What you need to do: In the listing below, the lines starting with the line with "- The strongest" and going on through the line with "term was mis-sized.**" are to be reproduced exactly, and only those.
═══ Input
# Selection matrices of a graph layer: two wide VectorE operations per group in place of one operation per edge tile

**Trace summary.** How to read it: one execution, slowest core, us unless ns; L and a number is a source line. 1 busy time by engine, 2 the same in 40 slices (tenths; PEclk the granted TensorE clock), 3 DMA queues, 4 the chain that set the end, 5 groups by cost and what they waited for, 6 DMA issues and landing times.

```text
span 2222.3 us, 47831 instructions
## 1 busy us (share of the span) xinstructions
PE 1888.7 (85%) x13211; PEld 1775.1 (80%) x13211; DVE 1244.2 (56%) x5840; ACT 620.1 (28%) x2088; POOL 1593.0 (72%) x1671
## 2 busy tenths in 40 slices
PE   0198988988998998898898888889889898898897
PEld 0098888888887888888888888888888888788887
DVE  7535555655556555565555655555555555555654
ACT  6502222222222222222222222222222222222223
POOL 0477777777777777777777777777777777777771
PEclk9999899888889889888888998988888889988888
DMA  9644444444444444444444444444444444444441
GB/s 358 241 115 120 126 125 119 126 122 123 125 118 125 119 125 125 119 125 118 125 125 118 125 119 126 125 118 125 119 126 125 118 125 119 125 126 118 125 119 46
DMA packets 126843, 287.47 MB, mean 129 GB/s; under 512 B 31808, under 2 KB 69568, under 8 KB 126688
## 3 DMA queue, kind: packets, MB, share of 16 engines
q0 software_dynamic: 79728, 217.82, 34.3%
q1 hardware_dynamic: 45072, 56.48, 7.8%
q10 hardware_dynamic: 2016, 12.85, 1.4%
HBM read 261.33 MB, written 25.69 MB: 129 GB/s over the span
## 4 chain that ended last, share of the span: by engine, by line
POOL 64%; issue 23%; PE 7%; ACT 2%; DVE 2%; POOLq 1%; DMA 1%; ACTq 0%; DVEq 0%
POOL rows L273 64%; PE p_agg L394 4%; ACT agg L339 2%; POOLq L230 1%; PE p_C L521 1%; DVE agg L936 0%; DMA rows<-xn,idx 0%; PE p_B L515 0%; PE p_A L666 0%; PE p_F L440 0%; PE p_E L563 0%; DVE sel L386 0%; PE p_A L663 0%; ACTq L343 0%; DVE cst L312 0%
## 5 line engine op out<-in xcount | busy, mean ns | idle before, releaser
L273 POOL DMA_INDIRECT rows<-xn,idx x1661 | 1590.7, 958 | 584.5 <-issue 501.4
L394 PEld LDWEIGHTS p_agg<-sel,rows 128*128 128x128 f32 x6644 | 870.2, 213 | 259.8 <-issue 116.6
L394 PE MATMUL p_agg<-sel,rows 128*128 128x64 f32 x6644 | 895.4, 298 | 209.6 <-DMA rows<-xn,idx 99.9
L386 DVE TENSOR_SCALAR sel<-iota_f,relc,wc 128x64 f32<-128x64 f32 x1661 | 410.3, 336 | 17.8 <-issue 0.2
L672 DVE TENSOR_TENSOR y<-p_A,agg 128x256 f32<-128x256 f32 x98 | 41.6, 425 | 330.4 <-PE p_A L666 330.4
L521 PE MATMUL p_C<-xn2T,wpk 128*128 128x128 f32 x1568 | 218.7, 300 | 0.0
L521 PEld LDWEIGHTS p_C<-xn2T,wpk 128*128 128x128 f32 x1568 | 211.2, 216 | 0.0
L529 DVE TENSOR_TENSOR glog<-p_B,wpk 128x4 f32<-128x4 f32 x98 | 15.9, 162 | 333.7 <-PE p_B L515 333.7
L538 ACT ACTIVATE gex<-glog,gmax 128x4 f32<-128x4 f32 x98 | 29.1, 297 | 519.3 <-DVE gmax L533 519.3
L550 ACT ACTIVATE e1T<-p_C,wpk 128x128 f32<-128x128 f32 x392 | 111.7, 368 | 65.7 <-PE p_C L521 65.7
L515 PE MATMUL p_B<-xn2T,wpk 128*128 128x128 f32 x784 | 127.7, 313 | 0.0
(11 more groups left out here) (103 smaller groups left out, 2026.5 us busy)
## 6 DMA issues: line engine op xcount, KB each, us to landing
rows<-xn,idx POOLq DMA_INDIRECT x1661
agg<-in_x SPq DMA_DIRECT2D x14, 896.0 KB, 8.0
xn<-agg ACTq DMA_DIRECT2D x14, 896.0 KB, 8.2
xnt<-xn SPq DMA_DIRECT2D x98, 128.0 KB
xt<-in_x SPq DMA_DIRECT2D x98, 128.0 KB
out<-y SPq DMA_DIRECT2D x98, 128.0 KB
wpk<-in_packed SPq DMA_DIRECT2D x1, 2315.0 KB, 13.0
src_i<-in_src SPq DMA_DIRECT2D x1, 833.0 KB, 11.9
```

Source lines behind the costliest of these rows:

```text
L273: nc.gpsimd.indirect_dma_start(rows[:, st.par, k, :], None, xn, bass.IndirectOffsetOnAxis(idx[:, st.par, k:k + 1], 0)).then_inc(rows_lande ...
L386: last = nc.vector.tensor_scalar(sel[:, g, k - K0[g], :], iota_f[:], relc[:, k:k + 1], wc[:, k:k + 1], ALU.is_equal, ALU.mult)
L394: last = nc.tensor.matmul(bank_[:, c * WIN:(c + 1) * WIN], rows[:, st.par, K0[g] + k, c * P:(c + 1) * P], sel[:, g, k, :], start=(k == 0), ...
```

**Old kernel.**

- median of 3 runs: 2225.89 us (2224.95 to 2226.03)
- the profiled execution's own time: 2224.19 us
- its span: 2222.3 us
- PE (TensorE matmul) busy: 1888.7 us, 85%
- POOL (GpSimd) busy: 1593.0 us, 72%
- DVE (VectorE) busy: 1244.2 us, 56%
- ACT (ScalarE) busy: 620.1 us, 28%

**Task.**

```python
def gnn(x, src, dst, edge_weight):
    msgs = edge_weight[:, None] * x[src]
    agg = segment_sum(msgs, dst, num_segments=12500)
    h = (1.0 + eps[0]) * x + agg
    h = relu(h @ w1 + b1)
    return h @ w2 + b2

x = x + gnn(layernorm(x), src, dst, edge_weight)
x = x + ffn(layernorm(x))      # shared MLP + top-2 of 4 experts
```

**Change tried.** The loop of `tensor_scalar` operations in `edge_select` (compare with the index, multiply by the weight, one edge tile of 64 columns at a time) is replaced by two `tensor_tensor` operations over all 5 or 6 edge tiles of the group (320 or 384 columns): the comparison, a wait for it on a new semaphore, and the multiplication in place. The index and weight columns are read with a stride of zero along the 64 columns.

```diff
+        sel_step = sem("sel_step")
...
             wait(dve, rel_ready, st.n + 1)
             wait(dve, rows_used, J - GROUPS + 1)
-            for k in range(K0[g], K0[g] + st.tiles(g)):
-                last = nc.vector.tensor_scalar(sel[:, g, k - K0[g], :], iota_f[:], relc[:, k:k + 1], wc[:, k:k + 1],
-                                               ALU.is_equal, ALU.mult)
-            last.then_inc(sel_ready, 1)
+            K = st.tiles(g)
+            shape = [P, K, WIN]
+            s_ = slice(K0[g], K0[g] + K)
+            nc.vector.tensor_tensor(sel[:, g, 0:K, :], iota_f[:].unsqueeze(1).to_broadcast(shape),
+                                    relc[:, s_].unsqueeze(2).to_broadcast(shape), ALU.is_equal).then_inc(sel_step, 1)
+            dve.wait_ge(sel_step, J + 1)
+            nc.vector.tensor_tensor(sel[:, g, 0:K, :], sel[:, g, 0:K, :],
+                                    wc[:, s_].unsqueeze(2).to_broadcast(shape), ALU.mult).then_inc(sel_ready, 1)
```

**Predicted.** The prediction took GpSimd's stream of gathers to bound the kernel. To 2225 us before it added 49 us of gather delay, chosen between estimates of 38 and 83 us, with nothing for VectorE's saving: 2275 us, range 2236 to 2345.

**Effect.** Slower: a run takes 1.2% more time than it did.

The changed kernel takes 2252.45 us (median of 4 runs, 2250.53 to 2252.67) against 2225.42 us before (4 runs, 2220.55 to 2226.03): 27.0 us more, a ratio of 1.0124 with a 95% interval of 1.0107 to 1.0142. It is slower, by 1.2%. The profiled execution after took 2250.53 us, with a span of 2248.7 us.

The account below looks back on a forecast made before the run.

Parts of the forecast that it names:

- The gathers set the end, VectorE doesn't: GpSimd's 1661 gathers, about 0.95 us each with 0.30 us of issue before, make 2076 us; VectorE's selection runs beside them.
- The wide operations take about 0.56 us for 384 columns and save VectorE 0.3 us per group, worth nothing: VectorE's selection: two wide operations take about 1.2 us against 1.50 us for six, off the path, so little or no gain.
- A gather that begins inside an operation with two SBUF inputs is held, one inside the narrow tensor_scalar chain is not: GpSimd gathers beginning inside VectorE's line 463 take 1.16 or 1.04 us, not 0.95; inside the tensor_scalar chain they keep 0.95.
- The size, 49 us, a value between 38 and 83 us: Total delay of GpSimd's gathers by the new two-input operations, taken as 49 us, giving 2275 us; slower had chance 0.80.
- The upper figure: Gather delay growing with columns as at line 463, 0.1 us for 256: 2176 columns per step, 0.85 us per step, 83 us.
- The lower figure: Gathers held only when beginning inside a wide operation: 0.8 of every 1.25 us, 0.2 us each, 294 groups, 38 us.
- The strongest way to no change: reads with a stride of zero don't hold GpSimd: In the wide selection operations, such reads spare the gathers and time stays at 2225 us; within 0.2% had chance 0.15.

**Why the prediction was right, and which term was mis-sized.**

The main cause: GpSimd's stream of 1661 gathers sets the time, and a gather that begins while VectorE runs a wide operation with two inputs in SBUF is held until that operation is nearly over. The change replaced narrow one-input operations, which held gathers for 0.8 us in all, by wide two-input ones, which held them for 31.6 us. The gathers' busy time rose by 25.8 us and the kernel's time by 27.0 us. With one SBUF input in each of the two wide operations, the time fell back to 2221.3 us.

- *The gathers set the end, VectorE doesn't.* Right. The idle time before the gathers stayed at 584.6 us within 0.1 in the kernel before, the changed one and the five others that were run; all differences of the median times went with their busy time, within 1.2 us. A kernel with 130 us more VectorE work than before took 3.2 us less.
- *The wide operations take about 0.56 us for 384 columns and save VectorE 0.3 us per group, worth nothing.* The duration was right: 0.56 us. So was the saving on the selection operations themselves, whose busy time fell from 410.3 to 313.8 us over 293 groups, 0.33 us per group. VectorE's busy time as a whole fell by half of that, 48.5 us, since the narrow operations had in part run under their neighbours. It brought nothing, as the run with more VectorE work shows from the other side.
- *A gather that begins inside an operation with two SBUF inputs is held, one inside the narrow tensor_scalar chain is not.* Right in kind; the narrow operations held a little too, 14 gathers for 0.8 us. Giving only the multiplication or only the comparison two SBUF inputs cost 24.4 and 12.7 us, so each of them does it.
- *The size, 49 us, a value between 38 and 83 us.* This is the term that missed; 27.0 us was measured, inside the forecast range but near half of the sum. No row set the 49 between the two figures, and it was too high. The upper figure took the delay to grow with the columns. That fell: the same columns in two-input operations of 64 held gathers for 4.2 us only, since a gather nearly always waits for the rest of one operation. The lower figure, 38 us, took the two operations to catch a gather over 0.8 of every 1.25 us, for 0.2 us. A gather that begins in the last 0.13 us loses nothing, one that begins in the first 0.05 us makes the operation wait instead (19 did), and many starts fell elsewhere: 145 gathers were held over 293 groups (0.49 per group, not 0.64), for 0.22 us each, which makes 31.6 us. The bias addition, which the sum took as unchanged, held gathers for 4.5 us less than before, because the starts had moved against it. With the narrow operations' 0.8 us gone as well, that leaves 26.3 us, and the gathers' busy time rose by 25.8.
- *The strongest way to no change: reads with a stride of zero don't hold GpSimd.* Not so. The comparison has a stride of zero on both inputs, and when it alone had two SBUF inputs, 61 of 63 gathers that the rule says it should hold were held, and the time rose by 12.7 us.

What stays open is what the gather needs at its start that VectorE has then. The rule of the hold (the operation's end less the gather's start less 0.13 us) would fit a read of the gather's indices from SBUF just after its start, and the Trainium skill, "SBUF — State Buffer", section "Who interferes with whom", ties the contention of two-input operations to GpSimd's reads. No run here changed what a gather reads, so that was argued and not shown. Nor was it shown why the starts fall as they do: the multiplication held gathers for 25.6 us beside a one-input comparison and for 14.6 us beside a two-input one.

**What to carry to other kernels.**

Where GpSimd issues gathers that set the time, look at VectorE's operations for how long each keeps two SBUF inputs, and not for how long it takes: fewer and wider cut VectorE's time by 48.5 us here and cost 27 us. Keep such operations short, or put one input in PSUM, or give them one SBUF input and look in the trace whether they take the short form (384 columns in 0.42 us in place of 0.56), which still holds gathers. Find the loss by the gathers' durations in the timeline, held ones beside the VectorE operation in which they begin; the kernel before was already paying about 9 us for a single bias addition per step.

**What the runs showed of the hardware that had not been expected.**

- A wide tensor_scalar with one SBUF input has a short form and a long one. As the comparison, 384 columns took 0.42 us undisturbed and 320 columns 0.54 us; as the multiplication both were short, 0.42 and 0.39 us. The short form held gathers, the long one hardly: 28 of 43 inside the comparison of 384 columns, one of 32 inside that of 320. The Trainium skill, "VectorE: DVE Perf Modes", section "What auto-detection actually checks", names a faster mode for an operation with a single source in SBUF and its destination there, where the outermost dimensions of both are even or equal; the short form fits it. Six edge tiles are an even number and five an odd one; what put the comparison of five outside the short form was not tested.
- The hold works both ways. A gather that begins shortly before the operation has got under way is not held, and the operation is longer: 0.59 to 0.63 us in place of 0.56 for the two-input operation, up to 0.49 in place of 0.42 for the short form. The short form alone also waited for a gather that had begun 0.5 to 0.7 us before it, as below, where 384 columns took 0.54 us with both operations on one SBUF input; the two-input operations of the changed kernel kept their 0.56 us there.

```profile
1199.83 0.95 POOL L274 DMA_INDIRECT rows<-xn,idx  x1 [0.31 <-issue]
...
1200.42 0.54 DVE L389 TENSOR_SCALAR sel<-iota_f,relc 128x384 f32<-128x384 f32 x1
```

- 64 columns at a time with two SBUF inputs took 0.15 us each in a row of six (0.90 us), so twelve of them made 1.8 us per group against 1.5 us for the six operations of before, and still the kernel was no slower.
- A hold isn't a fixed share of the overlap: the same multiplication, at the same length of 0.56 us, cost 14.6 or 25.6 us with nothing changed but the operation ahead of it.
══════
Task answer:
- The strongest way to no change: reads with a stride of zero don't hold GpSimd: In the wide selection operations, such reads spare the gathers and time stays at 2225 us; within 0.2% had chance 0.15.

**Why the prediction was right, and which term was mis-sized.**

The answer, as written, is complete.